Il est important d'évaluer le temps de processing des fonctions. Objectif : ajuster la durée de traitement au regard des limitations affichées. "Au final, le coût correspondra à l'allocation de ressources de calcul multipliée par le temps que va prendre la tâche à s'exécuter", commente Alain Rouen, CTO de la SS2L Smile. Pour être efficace, cette évaluation devra être réalisée au fur et à mesure de la construction de l'architecture et de sa complexification. Pour effectuer les mesures au plus juste, il est recommandé de recourir directement à l'outillage de monitoring proposé par le cloud retenu.

"Mieux vaut mettre un garde-fou. Si le temps d'exécution ne peut aller au-delà de 15 minutes, il est conseillé de se laisser une marge en misant sur 12 minutes par exemple, notamment si le niveau de souplesse en termes de parallélisation atteint ses limites", souligne Mario Arnautou chez Neoxia. "Une fois les 12 minutes atteintes, on pourra stocker le maximum d'informations sur l'état de la charge. L'objectif étant d'avoir tous les éléments en main pour lancer une fonction de reprise après échec."

4. Recourir à la gestion événementielle

Les fonctions sont historiquement conçues pour répondre à des événements. "Dans les applications FaaS complexes, la gestion événementielle est une bonne pratique. Elle permet de réaliser la captation et l'enclenchement des traitements le plus vite possible, avec à la clé un stockage en base de données ou dans la file d'attente d'un middleware. In fine, l'objectif est de se donner les moyens d'exécuter une série de fonctions en chaîne en vue de gérer un process métier par exemple", rappelle Mario Arnautou. "C'est la logique des Step Functions chez AWS. Cette méthode consiste à découper un processus en étape, en limitant la durée d'exécution de chacune, avec à la clé un logique d'orchestration."

5. Exposer des fonctionnalités de front office

Parmi les points forts d'AWS, son service de FaaS, Lambda, propose une déclinaison en mode edge. Un service dont les développeurs peuvent se saisir pour exécuter des fonctions en frontière de réseau. En ligne de mire : optimiser les fonctionnalités ou les contenus poussés, par le biais d'API, au cœur des interfaces graphiques JavaScript modernes ou des objets connectés, au plus proche de l'utilisateur final. Dans ce contexte, les fonctions prennent la forme d'appels d'API GraphQL qui définissent le modèle de données.

"Dans certains schémas d'architecture, des fonctions vont générer du code HTML, notamment dans une logique de progressive web app. C'est le cas par exemple avec le framework NextJS", détaille Alain Rouen. Concrètement, le squelette de l'application sera généré à une fréquence basse quand d'autres éléments seront poussés via API. A mi-chemin entre les deux, une fonction pourra aussi être déclenchée suite à la mise à jour d'une donnée dans un CMS en vue de pousser cette donnée de manière statique sur un frontal web. "On inverse ainsi la logique de la page internet puisque celle-ci n'est pas mise à jour au moment de son chargement mais lors du déclenchement de la fonction ", résume Alain Rouen.

6. Le choix du langage de programmation

Selon le baromètre 2023 de Datadog sur le serverless, Python et NodJS sont de loin les langages les plus utilisés pour développer des fonctions. "NodJS est un langage mono-thread qui est taillé pour un démarrage rapide et des exécutions courtes. Il convient par conséquent parfaitement aux fonctions. En matière de FaaS, il est très utilisé dans le cadre d'applications purement digitales", constate Alain Rouen. Et Mario Arnautou d'ajouter : "Chez Neoxia, nous aurons tendance à partir sur JavaScript pour le développement d'API ou de plateforme."

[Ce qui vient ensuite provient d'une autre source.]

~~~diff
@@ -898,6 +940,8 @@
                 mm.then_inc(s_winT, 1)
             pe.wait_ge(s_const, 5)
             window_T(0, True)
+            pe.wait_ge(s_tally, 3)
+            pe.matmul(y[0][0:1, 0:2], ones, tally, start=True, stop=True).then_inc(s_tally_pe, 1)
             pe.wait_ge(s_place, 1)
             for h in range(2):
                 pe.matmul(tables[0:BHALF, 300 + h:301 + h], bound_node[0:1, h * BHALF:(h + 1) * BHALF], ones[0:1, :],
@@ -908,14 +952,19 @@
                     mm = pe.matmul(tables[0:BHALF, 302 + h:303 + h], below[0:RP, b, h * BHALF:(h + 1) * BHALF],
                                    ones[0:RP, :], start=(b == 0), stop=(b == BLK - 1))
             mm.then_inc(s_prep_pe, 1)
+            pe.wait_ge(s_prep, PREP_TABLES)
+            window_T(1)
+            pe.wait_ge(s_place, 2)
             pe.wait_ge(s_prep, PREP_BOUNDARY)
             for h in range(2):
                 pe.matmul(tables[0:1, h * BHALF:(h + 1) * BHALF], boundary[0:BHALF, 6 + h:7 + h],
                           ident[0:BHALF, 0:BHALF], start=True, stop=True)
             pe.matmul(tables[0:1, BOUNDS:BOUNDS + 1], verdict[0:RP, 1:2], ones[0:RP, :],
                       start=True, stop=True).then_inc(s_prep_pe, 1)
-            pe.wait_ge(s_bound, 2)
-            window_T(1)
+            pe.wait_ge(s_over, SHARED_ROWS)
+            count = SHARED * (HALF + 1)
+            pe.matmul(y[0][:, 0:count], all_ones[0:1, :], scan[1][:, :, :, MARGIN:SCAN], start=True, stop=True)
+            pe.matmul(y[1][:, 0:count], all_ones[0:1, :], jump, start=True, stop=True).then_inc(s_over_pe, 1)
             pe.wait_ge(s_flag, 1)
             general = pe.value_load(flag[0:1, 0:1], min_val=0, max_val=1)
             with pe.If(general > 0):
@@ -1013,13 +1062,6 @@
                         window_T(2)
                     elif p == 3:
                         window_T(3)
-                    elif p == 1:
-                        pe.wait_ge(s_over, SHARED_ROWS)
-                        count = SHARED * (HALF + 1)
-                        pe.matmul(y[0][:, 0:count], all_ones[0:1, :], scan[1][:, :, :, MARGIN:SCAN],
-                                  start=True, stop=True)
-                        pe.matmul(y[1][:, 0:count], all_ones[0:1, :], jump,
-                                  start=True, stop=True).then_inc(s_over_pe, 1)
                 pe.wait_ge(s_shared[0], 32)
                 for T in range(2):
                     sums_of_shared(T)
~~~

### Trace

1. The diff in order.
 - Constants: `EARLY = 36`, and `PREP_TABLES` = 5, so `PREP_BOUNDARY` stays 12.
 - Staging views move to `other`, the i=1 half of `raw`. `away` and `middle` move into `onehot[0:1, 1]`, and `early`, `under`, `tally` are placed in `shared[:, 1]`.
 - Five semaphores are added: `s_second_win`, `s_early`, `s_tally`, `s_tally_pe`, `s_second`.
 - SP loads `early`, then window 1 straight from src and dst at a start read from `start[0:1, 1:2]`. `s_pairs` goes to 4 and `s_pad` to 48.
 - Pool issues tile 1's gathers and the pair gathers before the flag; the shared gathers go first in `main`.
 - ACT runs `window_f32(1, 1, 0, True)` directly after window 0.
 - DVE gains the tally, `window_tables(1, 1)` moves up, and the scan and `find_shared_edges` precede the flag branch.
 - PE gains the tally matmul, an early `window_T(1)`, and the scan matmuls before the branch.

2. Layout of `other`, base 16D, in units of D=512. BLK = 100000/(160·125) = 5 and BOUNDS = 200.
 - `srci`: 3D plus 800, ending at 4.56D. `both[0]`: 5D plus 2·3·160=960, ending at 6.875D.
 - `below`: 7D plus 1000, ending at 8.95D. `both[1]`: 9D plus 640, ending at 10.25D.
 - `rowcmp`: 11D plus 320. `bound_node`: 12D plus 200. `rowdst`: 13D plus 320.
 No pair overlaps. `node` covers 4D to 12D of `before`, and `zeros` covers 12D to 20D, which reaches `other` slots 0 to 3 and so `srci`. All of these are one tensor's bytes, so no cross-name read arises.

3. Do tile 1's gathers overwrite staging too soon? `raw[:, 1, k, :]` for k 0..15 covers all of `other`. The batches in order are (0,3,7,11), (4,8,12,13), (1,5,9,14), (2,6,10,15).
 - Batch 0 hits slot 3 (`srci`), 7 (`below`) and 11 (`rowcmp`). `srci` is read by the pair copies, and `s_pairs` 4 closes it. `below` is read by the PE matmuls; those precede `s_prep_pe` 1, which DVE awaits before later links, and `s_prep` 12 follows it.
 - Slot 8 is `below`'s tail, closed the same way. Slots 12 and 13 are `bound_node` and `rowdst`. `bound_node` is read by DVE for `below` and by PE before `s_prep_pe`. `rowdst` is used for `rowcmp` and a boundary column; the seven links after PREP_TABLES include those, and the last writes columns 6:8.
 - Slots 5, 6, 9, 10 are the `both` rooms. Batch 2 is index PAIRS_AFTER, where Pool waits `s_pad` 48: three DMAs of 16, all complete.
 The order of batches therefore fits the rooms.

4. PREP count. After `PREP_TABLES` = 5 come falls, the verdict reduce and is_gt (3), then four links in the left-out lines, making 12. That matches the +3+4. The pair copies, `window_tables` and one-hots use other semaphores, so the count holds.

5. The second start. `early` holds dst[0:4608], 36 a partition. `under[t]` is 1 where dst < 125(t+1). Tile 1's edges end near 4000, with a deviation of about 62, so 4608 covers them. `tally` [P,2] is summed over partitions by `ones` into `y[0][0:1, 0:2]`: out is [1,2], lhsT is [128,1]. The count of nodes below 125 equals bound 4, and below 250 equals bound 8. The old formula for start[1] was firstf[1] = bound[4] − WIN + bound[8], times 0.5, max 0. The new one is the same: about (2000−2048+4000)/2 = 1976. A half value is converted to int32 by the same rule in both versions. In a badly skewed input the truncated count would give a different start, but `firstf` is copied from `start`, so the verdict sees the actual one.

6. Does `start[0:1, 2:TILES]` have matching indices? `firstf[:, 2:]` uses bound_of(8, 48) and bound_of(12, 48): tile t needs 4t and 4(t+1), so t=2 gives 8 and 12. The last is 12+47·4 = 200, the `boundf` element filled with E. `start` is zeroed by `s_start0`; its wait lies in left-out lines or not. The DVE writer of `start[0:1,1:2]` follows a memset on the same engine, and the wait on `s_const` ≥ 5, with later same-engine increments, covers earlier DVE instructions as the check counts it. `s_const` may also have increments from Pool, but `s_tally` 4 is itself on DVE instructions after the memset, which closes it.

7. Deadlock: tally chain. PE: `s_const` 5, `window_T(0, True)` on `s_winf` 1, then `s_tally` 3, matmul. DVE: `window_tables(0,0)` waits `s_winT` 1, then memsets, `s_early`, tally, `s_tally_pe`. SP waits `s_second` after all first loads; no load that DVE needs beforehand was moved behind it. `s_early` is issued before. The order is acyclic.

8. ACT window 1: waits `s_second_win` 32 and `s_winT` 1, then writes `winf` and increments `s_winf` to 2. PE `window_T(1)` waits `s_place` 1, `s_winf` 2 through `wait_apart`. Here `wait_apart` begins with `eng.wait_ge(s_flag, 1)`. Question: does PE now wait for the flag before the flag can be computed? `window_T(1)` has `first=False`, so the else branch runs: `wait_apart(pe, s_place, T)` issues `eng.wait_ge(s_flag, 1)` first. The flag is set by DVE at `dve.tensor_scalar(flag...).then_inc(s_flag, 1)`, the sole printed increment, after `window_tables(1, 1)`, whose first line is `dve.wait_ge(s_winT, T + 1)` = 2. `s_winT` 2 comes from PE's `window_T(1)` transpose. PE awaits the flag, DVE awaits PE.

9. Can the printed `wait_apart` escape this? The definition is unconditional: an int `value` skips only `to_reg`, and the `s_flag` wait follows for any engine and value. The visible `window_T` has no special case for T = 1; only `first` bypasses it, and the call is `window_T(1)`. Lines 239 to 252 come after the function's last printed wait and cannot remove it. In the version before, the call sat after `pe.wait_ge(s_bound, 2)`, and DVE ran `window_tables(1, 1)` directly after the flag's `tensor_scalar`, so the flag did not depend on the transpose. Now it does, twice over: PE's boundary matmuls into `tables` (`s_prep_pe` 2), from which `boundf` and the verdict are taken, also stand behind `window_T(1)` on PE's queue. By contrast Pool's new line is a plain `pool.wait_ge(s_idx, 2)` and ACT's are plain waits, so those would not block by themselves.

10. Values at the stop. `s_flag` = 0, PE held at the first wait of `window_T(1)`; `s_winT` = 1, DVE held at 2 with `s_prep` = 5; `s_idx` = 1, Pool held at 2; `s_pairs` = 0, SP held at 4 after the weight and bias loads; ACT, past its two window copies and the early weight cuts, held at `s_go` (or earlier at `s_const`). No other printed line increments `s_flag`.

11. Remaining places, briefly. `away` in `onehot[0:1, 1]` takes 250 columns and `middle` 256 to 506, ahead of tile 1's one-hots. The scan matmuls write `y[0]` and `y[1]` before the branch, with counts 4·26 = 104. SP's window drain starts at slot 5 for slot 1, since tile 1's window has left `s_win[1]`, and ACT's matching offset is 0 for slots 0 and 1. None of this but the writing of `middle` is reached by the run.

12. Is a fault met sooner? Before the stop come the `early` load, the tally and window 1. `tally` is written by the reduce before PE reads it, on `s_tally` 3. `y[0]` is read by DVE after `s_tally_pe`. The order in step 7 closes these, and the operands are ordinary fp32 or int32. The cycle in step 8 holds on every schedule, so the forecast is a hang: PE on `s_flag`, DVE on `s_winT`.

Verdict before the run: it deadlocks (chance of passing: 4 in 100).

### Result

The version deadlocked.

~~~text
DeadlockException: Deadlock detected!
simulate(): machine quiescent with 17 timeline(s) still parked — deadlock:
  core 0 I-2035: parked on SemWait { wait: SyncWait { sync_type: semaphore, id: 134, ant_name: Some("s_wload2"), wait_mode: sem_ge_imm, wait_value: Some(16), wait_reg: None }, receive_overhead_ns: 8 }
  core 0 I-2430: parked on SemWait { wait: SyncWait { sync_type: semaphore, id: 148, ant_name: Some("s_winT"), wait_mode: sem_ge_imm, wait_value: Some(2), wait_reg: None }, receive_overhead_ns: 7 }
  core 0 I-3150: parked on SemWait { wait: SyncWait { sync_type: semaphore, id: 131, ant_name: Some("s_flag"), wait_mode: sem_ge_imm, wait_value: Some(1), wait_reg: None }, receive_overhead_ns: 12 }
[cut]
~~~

Quant à Python, il est plébiscité par les développeurs serverless, encore et toujours, pour sa simplicité d'accès et sa richesse en matière de traitement data et IA. Reste qu'en matière d'intelligence artificielle, le recours au machine learning dans les fonctions sera limité par le faible poids de ces dernières. Elles ne supporteront que des modèles de machine learning prédictifs simples et peu consommateurs de mémoire, de type classification ou régression par exemple.